Assembly line to bring metal through the wall and onto the property to stack.
Jim last on the line and the stacker.
       At the current orphanage, there is an urgent need to transport the metal framework for 27 bldgs. from the property next door to Jasmine’s property.  It will save a $700 charge for storage.  She plans to have us load the truck multiple times and unload inside the wall onto the orphanage property.  Since we have no truck, Jim suggests making a 2-foot square hole in the wall, pass the materials through to her property, form an assembly line of volunteers to pass each piece along and then Jim will stack in piles.  Everyone loves this idea since it will save time and energy and the wall will be easy to repair.  It takes about four hours.

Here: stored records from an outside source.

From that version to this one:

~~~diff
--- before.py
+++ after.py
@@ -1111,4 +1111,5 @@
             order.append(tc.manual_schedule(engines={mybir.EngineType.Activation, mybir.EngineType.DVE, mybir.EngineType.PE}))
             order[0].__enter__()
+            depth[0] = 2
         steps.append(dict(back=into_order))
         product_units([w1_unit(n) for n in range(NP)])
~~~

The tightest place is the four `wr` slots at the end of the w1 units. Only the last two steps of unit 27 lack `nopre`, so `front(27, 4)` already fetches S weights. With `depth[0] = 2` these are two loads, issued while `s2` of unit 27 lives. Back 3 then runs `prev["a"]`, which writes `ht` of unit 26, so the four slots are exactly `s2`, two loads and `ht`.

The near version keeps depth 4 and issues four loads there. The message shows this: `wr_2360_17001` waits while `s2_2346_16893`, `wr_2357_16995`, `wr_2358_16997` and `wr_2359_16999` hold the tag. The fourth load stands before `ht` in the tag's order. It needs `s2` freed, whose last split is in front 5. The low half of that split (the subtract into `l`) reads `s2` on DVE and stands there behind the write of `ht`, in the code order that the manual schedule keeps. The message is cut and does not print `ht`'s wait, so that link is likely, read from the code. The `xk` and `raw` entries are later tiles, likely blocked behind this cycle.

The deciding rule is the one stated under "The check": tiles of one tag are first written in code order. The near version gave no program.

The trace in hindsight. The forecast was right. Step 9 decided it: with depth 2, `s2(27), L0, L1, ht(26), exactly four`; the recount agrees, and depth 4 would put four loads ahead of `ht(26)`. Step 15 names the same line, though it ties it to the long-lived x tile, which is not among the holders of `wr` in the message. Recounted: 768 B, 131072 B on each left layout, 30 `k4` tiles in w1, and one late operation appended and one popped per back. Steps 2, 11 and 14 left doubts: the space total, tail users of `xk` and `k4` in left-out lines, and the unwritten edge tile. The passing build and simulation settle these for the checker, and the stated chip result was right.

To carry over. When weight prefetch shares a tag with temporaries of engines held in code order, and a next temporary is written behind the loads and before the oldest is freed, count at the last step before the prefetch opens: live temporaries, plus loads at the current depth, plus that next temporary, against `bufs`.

Roadwork that keeps us detouring.
       Jasmine joins us as we drive over to the new property, on roads that seem like a maze.  Deep trenches are being dug on each side of the narrow roads leaving a sliver down the center for dump trucks of gravel to be unloaded.  We drive in and then back out of road after road, trial and error,  negotiating numerous dead ends filled with potholes, water and mud,.  We finally arrive at the site.  I ask Jim if he will remember the way tomorrow.
       The property is almost devoid of trees but has a fine view of the beach. (see top picture) The coastline is a mixture of the sublime and the wretched but the view is breathtaking from a distance.  The property is a long rectangle with the short side on the beach.  We walk the property, about 13 acres and chat with the bulldozer operator who has started the access road.  The property, formerly gardened is covered in trenches that will have to be leveled with a bulldozer.
Tractor and heavy equipment operator from Samaritan’s Purse

       Jasmine explains to Jim what she wants and where the security wall should be placed.  The pitiless sun rises to its zenith.  We are running short of water and head back for lunch.
       Next morning, I awake to the crowing of roosters and Haitian’s shouting over the fence, laughing uproariously over some inside joke.  There is a violent shift from shadow to light as the day begins.  I roll off my damp sheets, pad to the kitchen, fill the kettle and heat water for coffee.
Jim stretching the string between stakes for the footers to be dug
for the third time.
        The day pans out much as the one before with much accomplished and string stretched again from the stakes for the wall.  Heading back to headquarters, Jim accidentally hits a dog that runs in front of him.   Haitian’s drive with total disregard for the reality of death.  You have to drive the same in self-defense if you dare to drive at all.  Generally, dogs are not domestic in Haiti, but are small feral looking mongrels, with pointed snouts, all ribs and yellow eyes.  They are not wild, but don’t elicit much regard among Haitians.  Still, you don’t stop on the road in Leogane when something like this happens, lest a stoning or some unsolicited third world development occurs.
       Jim is rolling out more string from his stakes that were also pulled out during the night for the rest of the footer trench.
Standing on the new road into the orphanage on the property.
       We have settled into a rhythm and each day seems filled with hope and sometimes despair, but overall things are going well.  Below you can see that by Day 12, the road is in, the footer is 2/3 dug.
       Next week 20 trucks of cement, 20 of Gravel, and 3 trucks of sand will be ordered for the wall, also 3 of each for the columns.
Mario who broke his foot when his
motorcycle overturned.  He is from
Cartagena, Columbia and is staff.
 Every day is a series of events such as Mario, house staff from Cartagena, Columbia breaking his foot on Sunday when the motorcycle falls on it, vehicles stranded, a lady failing to give us change and me losing it completely…the frustrations piling up…the daily hurdles magnified by the heat, but some victories too, including attitude adjustments orchestrated by GOD.  



Jim loading everything to take back for the night so it won’t be stolen.